- **Task to complete**
Output the records exactly, with no line skipped.

(Stored data)

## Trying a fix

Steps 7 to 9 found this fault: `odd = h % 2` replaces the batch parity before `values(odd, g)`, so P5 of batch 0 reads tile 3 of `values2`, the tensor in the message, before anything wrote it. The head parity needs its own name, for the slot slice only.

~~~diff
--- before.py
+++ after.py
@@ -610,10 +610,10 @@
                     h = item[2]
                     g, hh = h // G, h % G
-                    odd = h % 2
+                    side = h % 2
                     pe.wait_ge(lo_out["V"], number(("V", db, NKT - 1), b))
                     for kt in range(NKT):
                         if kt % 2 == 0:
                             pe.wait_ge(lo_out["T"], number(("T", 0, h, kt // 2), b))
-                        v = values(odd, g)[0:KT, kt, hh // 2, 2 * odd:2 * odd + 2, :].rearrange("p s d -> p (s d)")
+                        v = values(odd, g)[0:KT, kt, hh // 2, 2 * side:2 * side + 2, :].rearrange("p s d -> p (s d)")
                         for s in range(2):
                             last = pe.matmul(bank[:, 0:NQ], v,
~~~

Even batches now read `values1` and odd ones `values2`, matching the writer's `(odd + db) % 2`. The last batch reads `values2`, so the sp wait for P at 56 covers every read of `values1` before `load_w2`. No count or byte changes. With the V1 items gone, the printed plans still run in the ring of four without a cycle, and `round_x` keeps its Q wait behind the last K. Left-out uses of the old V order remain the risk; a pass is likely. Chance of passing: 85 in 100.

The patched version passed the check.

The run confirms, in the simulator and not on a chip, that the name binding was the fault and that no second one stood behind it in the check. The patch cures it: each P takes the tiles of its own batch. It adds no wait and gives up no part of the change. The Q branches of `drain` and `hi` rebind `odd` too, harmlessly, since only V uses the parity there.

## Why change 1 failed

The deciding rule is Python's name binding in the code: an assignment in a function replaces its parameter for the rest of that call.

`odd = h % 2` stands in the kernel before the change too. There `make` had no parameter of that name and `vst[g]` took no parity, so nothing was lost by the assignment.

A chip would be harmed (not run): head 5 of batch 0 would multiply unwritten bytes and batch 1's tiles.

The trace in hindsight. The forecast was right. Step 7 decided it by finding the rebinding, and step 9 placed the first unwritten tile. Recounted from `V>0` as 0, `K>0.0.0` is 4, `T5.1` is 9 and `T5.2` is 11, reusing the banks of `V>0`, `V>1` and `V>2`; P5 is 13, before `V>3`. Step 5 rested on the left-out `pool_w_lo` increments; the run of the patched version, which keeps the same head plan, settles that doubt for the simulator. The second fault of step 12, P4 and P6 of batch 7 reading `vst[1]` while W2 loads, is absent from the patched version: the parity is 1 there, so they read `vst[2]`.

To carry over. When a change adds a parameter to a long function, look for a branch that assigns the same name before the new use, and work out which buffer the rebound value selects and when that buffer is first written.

- **Result for this exercise**
## Trying a fix

Steps 7 to 9 found this fault: `odd = h % 2` replaces the batch parity before `values(odd, g)`, so P5 of batch 0 reads tile 3 of `values2`, the tensor in the message, before anything wrote it. The head parity needs its own name, for the slot slice only.

~~~diff
--- before.py
+++ after.py
@@ -610,10 +610,10 @@
                     h = item[2]
                     g, hh = h // G, h % G
-                    odd = h % 2
+                    side = h % 2
                     pe.wait_ge(lo_out["V"], number(("V", db, NKT - 1), b))
                     for kt in range(NKT):
                         if kt % 2 == 0:
                             pe.wait_ge(lo_out["T"], number(("T", 0, h, kt // 2), b))
-                        v = values(odd, g)[0:KT, kt, hh // 2, 2 * odd:2 * odd + 2, :].rearrange("p s d -> p (s d)")
+                        v = values(odd, g)[0:KT, kt, hh // 2, 2 * side:2 * side + 2, :].rearrange("p s d -> p (s d)")
                         for s in range(2):
                             last = pe.matmul(bank[:, 0:NQ], v,
~~~

Even batches now read `values1` and odd ones `values2`, matching the writer's `(odd + db) % 2`. The last batch reads `values2`, so the sp wait for P at 56 covers every read of `values1` before `load_w2`. No count or byte changes. With the V1 items gone, the printed plans still run in the ring of four without a cycle, and `round_x` keeps its Q wait behind the last K. Left-out uses of the old V order remain the risk; a pass is likely. Chance of passing: 85 in 100.

The patched version passed the check.

The run confirms, in the simulator and not on a chip, that the name binding was the fault and that no second one stood behind it in the check. The patch cures it: each P takes the tiles of its own batch. It adds no wait and gives up no part of the change. The Q branches of `drain` and `hi` rebind `odd` too, harmlessly, since only V uses the parity there.

## Why change 1 failed

The deciding rule is Python's name binding in the code: an assignment in a function replaces its parameter for the rest of that call.

`odd = h % 2` stands in the kernel before the change too. There `make` had no parameter of that name and `vst[g]` took no parity, so nothing was lost by the assignment.

A chip would be harmed (not run): head 5 of batch 0 would multiply unwritten bytes and batch 1's tiles.

The trace in hindsight. The forecast was right. Step 7 decided it by finding the rebinding, and step 9 placed the first unwritten tile. Recounted from `V>0` as 0, `K>0.0.0` is 4, `T5.1` is 9 and `T5.2` is 11, reusing the banks of `V>0`, `V>1` and `V>2`; P5 is 13, before `V>3`. Step 5 rested on the left-out `pool_w_lo` increments; the run of the patched version, which keeps the same head plan, settles that doubt for the simulator. The second fault of step 12, P4 and P6 of batch 7 reading `vst[1]` while W2 loads, is absent from the patched version: the parity is 1 there, so they read `vst[2]`.

To carry over. When a change adds a parameter to a long function, look for a branch that assigns the same name before the new use, and work out which buffer the rebound value selects and when that buffer is first written.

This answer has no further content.